Trace‐Level Determination of Cs + Using Membrane‐Based Ion‐Selective Electrodes

A membrane‐based ion‐selective electrode (ISE) has been developed for the trace‐level determination of Cs + in aqueous samples. A systematic evaluation of several ionophores was performed, examining the effect of membrane plasticizer and ion exchanger on sensor selectivity. Poly(vinyl chloride) (PVC)‐based ion‐selective membranes of conventional composition containing calix[6]arene hexaacetic acid hexaethylester as ionophore (Cs I, 10 mmol/kg), bis(2‐ethylhexyl) sebacate (DOS, 66 wt%) as plasticizer, and undecaiodinated closo ‐dodecacarborane (UIC, 4.1 mmol/kg) as ion exchanger exhibited superior performance with respect to selectivity over alkali and alkaline earth metal cations.

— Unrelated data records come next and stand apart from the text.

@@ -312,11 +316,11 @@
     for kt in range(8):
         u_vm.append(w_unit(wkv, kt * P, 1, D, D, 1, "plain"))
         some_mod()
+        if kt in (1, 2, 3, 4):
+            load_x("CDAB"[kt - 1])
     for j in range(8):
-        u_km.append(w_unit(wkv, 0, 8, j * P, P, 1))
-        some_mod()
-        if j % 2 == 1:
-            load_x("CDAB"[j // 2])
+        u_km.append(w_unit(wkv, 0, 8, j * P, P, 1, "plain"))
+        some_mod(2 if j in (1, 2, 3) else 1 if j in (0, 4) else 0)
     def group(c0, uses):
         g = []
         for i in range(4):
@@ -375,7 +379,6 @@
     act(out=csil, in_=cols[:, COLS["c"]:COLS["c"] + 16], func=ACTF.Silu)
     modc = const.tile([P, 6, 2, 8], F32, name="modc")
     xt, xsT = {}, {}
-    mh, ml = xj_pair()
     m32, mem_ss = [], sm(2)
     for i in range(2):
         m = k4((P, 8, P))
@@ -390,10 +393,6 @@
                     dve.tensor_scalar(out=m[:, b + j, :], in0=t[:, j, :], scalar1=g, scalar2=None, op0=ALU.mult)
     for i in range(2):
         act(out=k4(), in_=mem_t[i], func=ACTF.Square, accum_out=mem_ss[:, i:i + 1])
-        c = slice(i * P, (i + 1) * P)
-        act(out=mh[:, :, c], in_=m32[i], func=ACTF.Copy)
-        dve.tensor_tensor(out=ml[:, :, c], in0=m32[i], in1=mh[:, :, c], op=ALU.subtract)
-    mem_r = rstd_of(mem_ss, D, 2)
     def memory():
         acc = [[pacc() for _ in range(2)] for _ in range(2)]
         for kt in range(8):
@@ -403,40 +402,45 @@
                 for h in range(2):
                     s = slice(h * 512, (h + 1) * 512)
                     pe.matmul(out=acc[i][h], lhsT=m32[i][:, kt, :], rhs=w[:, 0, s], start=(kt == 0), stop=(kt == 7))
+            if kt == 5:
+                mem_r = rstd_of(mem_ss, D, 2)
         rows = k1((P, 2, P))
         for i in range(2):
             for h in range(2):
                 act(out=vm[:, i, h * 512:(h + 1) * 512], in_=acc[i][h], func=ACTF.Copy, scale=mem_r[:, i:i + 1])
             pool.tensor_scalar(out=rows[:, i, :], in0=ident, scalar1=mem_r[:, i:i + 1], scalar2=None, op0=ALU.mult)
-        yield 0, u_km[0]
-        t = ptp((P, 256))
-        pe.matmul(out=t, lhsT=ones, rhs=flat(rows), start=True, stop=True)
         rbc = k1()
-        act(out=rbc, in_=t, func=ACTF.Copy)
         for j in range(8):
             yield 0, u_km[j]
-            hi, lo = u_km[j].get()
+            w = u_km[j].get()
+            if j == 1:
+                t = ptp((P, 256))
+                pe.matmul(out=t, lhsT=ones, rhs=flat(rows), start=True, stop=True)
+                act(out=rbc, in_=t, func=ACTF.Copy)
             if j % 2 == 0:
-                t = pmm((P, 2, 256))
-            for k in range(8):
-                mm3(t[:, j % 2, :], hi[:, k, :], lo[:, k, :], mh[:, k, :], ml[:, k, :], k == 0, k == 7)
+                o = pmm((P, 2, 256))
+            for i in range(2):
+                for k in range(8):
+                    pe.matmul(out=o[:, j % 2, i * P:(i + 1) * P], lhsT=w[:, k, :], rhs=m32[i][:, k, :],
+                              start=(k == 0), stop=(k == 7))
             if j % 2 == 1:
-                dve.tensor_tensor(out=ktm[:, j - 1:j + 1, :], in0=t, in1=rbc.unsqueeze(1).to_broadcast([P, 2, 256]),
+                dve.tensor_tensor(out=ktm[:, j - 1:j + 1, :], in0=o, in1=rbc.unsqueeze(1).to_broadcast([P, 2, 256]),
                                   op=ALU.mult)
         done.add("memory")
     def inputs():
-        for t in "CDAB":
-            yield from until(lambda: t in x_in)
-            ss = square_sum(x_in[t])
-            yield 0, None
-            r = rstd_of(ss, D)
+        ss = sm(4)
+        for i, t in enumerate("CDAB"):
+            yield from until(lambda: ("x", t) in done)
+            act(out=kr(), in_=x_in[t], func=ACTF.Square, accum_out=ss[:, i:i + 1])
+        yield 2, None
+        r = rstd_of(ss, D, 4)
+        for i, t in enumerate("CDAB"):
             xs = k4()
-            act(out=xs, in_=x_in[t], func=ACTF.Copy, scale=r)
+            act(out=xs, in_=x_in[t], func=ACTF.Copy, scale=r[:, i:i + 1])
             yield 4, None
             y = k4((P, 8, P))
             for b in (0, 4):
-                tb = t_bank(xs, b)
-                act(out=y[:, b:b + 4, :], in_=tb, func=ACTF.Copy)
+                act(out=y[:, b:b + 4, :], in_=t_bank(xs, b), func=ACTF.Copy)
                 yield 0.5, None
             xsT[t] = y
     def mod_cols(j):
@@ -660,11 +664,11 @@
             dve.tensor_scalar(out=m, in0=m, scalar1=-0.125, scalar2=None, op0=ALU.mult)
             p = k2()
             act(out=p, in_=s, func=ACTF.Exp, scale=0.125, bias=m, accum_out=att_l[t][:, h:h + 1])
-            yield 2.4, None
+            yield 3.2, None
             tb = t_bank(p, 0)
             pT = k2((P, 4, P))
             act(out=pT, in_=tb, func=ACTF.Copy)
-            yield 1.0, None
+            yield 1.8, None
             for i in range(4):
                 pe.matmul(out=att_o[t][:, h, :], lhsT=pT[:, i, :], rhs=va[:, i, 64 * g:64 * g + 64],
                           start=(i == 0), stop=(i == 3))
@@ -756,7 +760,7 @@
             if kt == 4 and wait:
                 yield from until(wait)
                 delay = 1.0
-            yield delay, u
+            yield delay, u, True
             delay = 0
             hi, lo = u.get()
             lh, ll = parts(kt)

The unbiased selectivity coefficients, log  K $\rm{ {_{Cs,J}^{pot}}}$ , for the principal interfering ions (J=K + , Na + , Ca 2+ , and Mg 2+ ) were determined to be −2.9, −4.7, −8.5, and −8.7, respectively. DOS‐plasticized PVC electrodes containing Cs I and UIC were optimized for trace‐level measurements, exhibiting a lower detection limit of 7.9×10 −9  M Cs + (log  a Cs,LDL =−8.1) in the presence of a 1×10 −5  M Na + background. The utility of the optimized ISEs was demonstrated by determining the concentration of Cs + in both drinking water and natural water samples.